処変わって、王都では、近郊に出現した瘴気溜まりへの対策に、各方面が動いていた。王宮では、軍の派兵が決まった。
冒険者協会でも、魔物の大量発生を見越した上級冒険者の召喚や、一般の冒険者の合同クエストへの参加募集などが始まっていた。
『黒槌』のクランでも、上級冒険者であるトールの参加はもちろん、他の面々も合同クエストへの参加を検討していた。初心者向けである『黒槌』クランでは、大半が初級冒険者だが、指導者として中級レベルの者も居る。彼らは当然のように、合同クエストへの参加を希望した。また初級の者でも、中級昇格間近な者は参加を希望した。クリストフも、参加を希望する一人だった。
「トールさん、俺も合同クエストに行きたいんですが」
「クリスには、まだ早いんじゃないか?」
「そんなことないです! こんなレベルアップの機会逃せないですよ」
「何をそんなに焦っているんだ?」
「……」
一刻も早く一人前になって、エルネスタを迎えに行きたいクリストフの胸の内は、流石にトールへあからさまに言う訳にはいかない。クリストフは、口を濁して俯いた。その様子を見て、トールは何か察するものがあったのか、クリストフに提案した。
「それなら、戦力の底上げに、騎獣を狩ってみるか?」
「騎獣! いいですね、是非!」
「他にも希望者を連れて行くか。そう言えば、クリスの弟は騎獣に好かれ易いんだったな。一緒に来て貰ったらどうだ? テイム出来る確率が上がるぞ」
「エルですか? 聞いてみます!」
エルネスタと騎獣狩り──思い掛けないご褒美企画を提案されて、クリストフは逸る心そのままに駆け出して行った。

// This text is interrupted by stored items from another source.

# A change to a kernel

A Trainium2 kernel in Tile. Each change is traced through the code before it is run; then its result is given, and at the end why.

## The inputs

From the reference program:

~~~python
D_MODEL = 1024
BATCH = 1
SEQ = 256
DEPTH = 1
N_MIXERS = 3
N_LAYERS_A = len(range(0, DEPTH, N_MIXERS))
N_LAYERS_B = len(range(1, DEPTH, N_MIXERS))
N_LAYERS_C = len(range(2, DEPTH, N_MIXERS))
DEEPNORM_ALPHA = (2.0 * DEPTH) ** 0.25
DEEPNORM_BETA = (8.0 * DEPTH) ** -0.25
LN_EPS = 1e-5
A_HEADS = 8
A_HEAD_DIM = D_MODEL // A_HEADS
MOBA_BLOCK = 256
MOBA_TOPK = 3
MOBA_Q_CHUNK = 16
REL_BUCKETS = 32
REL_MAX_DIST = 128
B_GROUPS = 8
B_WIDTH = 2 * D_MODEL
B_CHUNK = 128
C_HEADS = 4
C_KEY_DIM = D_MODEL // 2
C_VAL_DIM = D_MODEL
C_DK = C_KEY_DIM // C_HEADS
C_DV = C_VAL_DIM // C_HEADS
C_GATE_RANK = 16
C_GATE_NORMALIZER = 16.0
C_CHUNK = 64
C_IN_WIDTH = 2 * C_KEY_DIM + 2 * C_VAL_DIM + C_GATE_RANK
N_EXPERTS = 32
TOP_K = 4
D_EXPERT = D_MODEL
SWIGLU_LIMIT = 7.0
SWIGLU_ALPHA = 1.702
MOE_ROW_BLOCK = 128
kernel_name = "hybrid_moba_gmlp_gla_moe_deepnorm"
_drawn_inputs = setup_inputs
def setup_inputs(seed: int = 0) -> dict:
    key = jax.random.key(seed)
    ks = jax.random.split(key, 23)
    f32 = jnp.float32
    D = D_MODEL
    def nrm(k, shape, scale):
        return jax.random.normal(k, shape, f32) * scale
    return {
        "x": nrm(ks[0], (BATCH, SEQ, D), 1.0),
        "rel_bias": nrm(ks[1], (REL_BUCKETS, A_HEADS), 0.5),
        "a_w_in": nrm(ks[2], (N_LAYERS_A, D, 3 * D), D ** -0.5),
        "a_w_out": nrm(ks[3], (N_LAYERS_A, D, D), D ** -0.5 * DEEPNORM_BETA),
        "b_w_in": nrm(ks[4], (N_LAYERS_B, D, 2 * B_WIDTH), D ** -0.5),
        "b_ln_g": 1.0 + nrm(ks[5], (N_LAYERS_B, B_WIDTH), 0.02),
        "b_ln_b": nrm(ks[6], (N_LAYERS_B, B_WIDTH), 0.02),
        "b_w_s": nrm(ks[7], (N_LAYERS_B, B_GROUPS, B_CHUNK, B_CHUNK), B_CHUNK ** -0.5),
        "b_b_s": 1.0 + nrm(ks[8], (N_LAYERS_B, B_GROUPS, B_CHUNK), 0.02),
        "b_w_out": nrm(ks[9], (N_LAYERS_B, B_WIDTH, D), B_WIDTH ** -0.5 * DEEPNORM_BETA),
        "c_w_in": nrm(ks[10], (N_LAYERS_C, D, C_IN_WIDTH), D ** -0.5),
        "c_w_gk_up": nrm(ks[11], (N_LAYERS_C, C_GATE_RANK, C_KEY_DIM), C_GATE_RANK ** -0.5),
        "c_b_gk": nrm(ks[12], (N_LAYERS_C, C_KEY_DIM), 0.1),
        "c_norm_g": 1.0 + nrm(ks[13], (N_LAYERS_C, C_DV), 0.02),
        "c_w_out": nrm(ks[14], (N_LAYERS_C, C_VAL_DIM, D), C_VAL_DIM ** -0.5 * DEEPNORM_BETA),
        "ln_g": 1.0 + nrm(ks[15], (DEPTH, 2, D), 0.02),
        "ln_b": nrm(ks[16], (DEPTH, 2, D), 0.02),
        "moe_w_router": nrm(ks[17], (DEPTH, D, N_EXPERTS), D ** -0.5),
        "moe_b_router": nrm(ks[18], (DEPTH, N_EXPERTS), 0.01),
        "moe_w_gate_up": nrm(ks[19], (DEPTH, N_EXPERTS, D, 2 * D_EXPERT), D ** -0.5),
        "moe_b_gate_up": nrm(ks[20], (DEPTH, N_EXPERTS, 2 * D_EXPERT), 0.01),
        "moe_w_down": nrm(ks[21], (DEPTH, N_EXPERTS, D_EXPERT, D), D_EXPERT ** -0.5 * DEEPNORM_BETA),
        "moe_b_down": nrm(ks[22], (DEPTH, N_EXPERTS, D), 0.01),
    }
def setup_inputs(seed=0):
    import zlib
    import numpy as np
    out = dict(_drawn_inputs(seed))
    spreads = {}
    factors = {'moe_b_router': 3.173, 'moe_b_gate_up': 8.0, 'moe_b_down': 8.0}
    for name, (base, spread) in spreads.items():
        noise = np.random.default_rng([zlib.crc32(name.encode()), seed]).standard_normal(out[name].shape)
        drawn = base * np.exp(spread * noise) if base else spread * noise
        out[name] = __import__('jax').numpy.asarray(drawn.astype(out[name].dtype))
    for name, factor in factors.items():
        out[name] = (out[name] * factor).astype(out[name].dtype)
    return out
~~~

以前、エルネスタから聞いていた場所を探し、リーベルト邸を見付けた。使用人用の門から声を掛け、まだ王宮で勤務中のエルネスタに言伝を頼んだ。返事は、翌朝早くに邸の小間使いによって届けられた。
「トールさん、エルは次の休みになら行けるそうなので、騎獣狩りは三日後でいいですか?」
「いいぞ。なら、狩り場に詳しい奴にも、その日に都合付けて貰うとしよう」
こうして、エルネスタは冒険者達との外出が決まった。